Operational considerations
Before enabling enhanced security, administrators should prepare SCM, Siebel filesystem, migration, and Observability storage locations so file ownership and permissions match the selected runtime identity.
- Default mode is simpler and uses standard runtime identity values.
- Enhanced security provides tighter alignment with platform controls.
- For Observability, additional storage preparation may be needed when Prometheus uses local storage.
- In non-OpenShift Kubernetes environments, the same security context parameters help administrators align runtime identity and filesystem access with their platform’s security and storage requirements.
- These considerations apply across customer Kubernetes deployments, whether the cluster is hosted on premises in a customer’s data center or in a cloud environment.
End-user experience
For administrators and business stakeholders, the result is a more secure and flexible deployment experience across Kubernetes environments.

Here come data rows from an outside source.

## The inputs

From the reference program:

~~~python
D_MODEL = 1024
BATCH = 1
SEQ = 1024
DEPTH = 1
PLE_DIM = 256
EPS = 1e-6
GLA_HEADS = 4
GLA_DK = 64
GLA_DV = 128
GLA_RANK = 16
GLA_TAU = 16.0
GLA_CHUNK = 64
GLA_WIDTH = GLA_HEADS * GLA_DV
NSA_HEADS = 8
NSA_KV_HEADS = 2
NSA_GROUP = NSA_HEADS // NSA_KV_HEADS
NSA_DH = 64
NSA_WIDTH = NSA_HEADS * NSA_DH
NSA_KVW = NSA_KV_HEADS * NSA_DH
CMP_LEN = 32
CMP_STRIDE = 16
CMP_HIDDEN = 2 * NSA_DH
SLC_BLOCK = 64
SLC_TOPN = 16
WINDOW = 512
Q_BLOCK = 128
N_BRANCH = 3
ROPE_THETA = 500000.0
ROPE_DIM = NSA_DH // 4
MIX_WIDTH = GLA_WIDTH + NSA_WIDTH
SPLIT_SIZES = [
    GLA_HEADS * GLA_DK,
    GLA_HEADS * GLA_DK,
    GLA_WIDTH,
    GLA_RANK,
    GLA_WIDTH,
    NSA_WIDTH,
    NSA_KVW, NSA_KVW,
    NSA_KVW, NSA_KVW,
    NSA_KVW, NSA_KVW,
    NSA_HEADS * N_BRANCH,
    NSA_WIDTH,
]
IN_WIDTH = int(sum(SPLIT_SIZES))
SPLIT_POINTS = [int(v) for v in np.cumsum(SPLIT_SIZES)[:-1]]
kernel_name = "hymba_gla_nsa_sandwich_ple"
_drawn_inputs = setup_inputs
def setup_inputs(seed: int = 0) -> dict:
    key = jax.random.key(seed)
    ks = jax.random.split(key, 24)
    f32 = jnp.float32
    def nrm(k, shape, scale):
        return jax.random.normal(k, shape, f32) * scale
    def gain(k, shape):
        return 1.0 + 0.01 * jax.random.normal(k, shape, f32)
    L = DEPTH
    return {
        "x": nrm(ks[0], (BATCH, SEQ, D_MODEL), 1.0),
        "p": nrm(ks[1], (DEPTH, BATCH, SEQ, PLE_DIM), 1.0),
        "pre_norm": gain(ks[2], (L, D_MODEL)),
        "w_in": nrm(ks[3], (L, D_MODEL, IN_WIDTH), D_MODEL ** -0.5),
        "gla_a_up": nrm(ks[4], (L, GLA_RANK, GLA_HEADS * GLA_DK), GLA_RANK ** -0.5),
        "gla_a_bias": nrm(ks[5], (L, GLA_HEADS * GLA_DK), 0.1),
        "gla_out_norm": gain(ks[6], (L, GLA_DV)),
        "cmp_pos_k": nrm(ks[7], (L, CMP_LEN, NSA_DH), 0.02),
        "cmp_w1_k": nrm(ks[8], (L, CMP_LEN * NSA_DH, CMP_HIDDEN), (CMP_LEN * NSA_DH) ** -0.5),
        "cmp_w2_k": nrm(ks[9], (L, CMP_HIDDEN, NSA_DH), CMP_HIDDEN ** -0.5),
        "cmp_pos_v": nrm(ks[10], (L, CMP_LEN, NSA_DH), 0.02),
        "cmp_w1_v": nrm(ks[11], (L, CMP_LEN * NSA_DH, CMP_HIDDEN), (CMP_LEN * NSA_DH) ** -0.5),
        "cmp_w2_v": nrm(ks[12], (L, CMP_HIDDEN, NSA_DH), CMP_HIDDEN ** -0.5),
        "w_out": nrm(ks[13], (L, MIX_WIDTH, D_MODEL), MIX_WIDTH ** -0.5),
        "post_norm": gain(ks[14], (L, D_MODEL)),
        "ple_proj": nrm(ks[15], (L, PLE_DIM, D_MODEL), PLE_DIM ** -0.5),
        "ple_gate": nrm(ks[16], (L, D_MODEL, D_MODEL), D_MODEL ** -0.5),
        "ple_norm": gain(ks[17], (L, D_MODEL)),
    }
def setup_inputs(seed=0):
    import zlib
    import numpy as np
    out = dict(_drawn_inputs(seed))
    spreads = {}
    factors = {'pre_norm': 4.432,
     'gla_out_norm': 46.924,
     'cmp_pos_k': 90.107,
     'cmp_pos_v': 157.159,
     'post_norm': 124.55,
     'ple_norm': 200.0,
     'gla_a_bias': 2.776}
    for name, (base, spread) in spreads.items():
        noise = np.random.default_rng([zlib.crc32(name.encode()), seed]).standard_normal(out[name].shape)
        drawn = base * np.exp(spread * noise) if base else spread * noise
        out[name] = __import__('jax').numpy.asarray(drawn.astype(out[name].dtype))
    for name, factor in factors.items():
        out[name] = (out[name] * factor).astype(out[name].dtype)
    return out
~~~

- Most workloads can run with restricted permissions.
- Elevated permissions, where required, are limited to specific components and service accounts.
- OpenShift SCC usage is visible, reviewable, and auditable through standard OpenShift commands.
- Non-OpenShift deployments benefit from the same custom user and group ID flexibility without requiring OpenShift-specific SCC configuration.
- Organizations gain more control over how SCM resources run in Kubernetes while supporting least-privilege deployment practices across enterprise environments.
Conclusion
Together, these updates help Siebel CRM deployments managed by Siebel Cloud Manager feel more at home in modern Kubernetes environments, giving teams the flexibility to meet their security standards without adding unnecessary complexity.